If the fulfilment of a rational human being is to be found in using our reason to understand the world and to navigate our way within that world, then many if not most of us could embrace that aim. The Stoic ‘life according to nature’ could still be with us after all; it’s just that our modern conception of the natural world, our sense of what ‘the facts’ really are, has matured. Perhaps we don’t have to abandon natural philosophy to connect with Stoicism today; perhaps we just have to live according to our current understanding of nature rather than the obsolete cosmology that gave such comfort to Marcus Aurelius.

As Inwood points out, if we did retain the notion of following nature as an adherence to science and facts, we might retain determinism but we’d lose the ancient world’s comforting belief in Providence, the notion that we have a place assigned to us in the universe organized by a benevolent divine plan.  “But would the result still be Stoicism?” he asks.  His answer is that Becker’s version of Large Stoicism is certainly very different from that of Chrysippus but he leaves it up to the reader to decide if his philosophical project is successful or not.

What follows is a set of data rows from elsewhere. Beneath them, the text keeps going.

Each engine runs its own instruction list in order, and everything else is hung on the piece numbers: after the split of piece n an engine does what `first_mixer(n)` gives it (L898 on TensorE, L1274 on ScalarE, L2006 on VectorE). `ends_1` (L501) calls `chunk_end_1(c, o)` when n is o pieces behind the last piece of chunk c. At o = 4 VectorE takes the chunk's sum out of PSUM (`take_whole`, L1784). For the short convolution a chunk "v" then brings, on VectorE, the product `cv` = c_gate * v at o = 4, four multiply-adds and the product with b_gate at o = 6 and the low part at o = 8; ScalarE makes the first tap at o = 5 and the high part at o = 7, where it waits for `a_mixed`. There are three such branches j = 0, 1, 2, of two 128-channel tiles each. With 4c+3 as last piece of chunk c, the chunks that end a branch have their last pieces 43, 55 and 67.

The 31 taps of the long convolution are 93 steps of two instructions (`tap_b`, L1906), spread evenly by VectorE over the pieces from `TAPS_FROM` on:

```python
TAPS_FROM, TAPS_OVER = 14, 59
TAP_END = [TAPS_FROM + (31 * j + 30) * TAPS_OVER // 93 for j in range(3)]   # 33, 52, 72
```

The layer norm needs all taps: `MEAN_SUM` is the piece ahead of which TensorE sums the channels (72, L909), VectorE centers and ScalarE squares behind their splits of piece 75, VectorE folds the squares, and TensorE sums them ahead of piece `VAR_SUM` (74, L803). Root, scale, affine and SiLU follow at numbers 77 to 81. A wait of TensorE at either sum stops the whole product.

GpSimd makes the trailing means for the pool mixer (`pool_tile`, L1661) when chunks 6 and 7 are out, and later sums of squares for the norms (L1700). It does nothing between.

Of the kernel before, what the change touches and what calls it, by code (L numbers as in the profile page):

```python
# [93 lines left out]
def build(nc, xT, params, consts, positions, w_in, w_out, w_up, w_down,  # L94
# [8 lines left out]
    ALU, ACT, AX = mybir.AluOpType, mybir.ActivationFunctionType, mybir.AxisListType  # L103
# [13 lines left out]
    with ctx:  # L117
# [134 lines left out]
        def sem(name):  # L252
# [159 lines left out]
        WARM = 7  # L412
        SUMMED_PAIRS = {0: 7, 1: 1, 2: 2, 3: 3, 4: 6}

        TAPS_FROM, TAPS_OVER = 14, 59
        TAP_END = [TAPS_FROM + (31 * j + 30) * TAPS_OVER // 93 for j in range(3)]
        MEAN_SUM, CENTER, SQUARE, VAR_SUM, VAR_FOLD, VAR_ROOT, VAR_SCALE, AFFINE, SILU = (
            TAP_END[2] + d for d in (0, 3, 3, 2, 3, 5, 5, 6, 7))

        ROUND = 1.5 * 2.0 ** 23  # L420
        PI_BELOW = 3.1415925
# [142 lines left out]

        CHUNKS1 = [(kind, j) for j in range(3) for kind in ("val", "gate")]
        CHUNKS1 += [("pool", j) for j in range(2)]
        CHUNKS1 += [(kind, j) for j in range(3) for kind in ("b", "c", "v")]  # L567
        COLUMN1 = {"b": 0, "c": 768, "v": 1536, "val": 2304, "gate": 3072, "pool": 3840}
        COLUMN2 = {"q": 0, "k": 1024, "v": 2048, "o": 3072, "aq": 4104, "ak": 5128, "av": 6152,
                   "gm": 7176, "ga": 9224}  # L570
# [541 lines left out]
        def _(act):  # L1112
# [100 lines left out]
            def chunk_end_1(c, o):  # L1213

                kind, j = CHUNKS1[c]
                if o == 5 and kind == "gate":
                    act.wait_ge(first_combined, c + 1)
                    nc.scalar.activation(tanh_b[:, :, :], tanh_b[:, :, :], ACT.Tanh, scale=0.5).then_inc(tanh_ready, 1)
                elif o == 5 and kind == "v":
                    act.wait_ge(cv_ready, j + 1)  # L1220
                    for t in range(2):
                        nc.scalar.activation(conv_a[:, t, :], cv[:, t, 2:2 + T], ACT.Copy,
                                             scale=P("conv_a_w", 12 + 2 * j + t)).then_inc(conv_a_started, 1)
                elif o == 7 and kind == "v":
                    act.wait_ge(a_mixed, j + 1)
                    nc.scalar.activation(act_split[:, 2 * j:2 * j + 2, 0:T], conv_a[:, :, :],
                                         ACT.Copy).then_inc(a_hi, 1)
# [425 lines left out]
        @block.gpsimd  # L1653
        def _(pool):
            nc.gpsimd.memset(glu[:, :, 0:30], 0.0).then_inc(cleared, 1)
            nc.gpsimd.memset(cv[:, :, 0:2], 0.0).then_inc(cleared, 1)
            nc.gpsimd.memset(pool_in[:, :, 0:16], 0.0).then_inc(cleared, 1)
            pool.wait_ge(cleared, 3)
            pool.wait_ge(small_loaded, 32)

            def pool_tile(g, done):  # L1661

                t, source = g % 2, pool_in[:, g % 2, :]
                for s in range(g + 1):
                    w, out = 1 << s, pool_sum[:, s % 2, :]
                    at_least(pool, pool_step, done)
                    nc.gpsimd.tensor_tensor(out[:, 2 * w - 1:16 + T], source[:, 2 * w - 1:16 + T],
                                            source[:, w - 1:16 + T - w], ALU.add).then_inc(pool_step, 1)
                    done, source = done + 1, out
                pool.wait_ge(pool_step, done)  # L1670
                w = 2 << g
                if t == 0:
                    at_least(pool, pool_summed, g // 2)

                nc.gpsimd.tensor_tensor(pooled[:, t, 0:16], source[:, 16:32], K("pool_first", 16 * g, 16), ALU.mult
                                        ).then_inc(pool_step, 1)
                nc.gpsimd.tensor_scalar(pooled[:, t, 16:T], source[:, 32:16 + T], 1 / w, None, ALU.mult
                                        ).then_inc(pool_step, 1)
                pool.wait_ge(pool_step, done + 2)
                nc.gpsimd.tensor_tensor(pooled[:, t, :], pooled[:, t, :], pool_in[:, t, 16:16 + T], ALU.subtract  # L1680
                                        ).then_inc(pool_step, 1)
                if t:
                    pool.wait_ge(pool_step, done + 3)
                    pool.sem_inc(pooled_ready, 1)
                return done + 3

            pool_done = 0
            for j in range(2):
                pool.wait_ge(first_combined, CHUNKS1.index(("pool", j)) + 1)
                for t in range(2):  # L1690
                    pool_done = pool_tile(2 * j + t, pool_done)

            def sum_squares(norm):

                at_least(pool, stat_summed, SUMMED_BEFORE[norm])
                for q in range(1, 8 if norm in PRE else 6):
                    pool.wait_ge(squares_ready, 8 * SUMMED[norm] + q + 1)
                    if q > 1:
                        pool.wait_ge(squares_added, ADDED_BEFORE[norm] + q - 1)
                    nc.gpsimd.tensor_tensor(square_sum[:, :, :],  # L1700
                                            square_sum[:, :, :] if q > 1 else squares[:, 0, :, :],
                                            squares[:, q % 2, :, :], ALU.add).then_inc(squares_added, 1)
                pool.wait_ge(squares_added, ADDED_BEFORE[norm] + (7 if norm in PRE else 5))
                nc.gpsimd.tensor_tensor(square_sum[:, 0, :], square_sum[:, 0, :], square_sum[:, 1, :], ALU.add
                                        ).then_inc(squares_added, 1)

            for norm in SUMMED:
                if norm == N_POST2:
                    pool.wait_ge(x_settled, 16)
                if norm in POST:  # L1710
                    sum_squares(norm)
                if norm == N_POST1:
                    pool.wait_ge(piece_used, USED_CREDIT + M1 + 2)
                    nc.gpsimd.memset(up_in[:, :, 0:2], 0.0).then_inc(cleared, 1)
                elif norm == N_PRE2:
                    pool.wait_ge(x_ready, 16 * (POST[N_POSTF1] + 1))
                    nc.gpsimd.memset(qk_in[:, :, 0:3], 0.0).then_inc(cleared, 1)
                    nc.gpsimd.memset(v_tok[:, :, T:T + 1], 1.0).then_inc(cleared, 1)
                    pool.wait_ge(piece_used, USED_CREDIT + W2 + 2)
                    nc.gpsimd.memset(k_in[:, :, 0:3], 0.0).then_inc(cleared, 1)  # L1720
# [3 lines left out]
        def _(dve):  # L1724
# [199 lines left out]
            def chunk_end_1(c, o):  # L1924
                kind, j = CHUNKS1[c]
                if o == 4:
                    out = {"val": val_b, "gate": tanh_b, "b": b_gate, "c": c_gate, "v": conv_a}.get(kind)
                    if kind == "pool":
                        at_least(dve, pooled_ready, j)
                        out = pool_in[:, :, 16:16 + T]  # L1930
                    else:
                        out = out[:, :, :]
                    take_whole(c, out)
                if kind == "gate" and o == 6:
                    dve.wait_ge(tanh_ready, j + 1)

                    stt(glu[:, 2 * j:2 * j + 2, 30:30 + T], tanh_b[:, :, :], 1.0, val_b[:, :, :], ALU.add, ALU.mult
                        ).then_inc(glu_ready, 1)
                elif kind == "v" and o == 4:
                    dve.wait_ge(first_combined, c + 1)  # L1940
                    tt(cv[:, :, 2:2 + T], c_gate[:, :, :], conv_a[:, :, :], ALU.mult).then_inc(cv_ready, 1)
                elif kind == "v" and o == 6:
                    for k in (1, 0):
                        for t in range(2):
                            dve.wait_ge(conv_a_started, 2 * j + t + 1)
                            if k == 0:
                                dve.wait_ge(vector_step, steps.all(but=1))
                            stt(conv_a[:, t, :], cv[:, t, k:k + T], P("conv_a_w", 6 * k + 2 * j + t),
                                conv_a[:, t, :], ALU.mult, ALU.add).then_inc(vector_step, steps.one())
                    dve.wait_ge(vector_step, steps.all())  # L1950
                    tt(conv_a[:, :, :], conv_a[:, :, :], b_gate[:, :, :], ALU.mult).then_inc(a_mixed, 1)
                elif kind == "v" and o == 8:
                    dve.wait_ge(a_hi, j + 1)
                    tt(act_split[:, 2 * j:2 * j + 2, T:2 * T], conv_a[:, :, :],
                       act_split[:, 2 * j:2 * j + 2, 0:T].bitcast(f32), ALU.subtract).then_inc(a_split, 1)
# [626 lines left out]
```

We could, he says, just accept ancient Minimal Stoicism and just embrace Stoic Ethics without worrying too much about the other parts of the Stoic curriculum.  However, Inwood thinks it’s still worth striving for an updated version of Large Stoicism, like Becker attempted, which finds some role, albeit a fundamentally transformed and modernized one, for Physics and Logic.

Even if Stoicism for the modern world were significantly transformed by swapping out an obsolete understanding of the natural world for one based on our current best science, it would, I contend, still be worth doing. The intellectual attraction of ancient Stoicism as we’ve come to understand it in modern academic study lies above all in its integration, in its vision of a way of life rooted in the use of reason to navigate life and fulfil our nature as human beings, in the context of the best available understanding of our place in the world. Ancient Stoics believed, and so perhaps may some of us, that the good life is better to the extent that it encompasses everything that we can know about our place in the world. That, of course, is the vision of Large Stoicism, the vision of Cleanthes and Chrysippus, not of the Minimal Stoicism we discover in the philosophy of Aristo. Even for those of us who limit our exploration of Stoicism to Epictetus, Marcus, and Seneca, this should still be the vision that inspires. For despite their apparently lop-sided focus on ethics they were nevertheless all adherents of Large Stoicism, believers in the providentially organized world that passed for the best science of their own day. It would be a lost opportunity if we were to respond to the obsolescence of ancient Stoic physics by pulling in our horns and settling for Minimal Stoicism. If there is any value in the arcane reconstructions of the ancient school for the modern thinker intrigued by Stoicism, it lies in this grand, integrative vision of a good human life, guided by the relentless and unsentimental use of reason in a quest for the best available understanding of the orderly world around us.